As part of our Earth2.0 application we provide the ability for environmental surveyors to define their own set of data entry fields for any survey work they have carried out. When entering survey data into the application users use the fields that they have defined, including custom drop-down lists and validations, this is great when in the office and connected to the internet but when out in the middle of the Pilbara there is a distinct lack of internet connection points. We wanted to give our users the easiest method of recording data in the field and uploading that data to Earth2.0 when they return to the office.
In an ideal world we envisaged a user downloading a field sheet in the form of a Microsoft Excel spreadsheet with all of the correct field headings included, the user could then enter data into the spreadsheet whilst in the field on a PDA or laptop and upload all of the data in just a few mouse clicks on returning to the office. How to do this though?
Enter Apache POI and the Horrible Spreadsheet Format.
Apache POI is a collection of Java ports of file formats used in Microsoft Office applications. The APIs allow Java developers to read from and write to documents in Microsoft Office formats such as .xls and .doc. The part of POI that deals with xls files is lovingly named HSSF, Horrible Spreadsheet Format.
However the developers feel about Microsoft’s file formats, POI is very powerful.
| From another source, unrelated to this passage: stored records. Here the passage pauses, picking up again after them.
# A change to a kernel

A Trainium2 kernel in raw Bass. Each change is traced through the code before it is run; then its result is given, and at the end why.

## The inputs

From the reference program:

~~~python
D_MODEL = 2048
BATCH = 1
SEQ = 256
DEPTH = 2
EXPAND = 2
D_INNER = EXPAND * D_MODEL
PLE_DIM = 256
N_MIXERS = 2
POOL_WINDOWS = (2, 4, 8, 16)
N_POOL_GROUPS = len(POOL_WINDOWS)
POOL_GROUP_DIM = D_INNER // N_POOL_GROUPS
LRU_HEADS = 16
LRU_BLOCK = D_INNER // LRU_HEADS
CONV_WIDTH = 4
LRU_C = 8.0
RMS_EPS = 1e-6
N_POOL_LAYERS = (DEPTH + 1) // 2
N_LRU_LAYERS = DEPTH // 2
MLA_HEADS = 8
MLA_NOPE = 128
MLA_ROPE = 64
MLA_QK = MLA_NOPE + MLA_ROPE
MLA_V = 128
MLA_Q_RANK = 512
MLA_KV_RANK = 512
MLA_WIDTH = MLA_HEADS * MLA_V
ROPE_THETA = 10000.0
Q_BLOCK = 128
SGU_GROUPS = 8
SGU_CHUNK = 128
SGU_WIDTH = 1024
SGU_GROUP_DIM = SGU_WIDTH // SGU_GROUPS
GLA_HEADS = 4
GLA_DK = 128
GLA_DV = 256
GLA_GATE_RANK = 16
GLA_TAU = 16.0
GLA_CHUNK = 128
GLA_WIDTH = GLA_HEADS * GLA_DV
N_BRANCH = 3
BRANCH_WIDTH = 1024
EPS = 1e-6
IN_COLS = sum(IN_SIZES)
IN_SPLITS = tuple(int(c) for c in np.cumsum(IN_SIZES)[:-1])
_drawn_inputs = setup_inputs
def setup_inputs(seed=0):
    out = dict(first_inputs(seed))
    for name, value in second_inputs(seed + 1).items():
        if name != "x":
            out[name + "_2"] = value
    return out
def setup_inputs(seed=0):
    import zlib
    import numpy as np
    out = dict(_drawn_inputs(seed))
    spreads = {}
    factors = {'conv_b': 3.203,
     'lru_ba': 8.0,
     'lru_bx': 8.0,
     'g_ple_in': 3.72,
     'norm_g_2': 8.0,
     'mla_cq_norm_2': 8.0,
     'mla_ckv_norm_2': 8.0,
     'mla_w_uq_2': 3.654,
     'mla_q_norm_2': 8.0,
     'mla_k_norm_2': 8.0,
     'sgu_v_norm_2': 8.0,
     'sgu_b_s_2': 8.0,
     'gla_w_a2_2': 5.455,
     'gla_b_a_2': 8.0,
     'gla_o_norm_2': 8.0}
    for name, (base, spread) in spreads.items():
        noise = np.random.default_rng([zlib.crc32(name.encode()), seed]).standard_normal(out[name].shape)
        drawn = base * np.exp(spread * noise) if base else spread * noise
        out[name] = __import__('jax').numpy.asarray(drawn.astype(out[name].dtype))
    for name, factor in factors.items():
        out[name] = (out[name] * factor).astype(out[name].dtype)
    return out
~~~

Using POI it was simple to generate spreadsheets containing all of the users custom data entry fields and write a parsing tool to prepare the data for importing into the Earth2.0 database.
With the spreadsheet uploaded, Earth2.0 uses POI to extract the data and then validates the site location details that were entered on the sheet (happily managing a variety of coordinate systems, WGS84, GDA94, and others), validate each of the taxonomic names that were recorded, run any custom validations that the user has requested and then save all of the data into database for immediate review and analysis using the Earth2.0 data review tools.
Apache POI gave us the ability to provide this very powerful and timesaving feature to our clients. Without it, we would have been stuck using formats like CSV or XML that are not as user friendly as Microsoft Excel.
The POI team are currently working on providing support for OOXML files as generated by the very latest version of Microsoft Office. When these features are released we will be using them to give our clients the most flexibility in the format that they can upload data in. If a client requests it, we will provide support for Open Office Calc documents as well, I doubt the API for that is called “horrible”!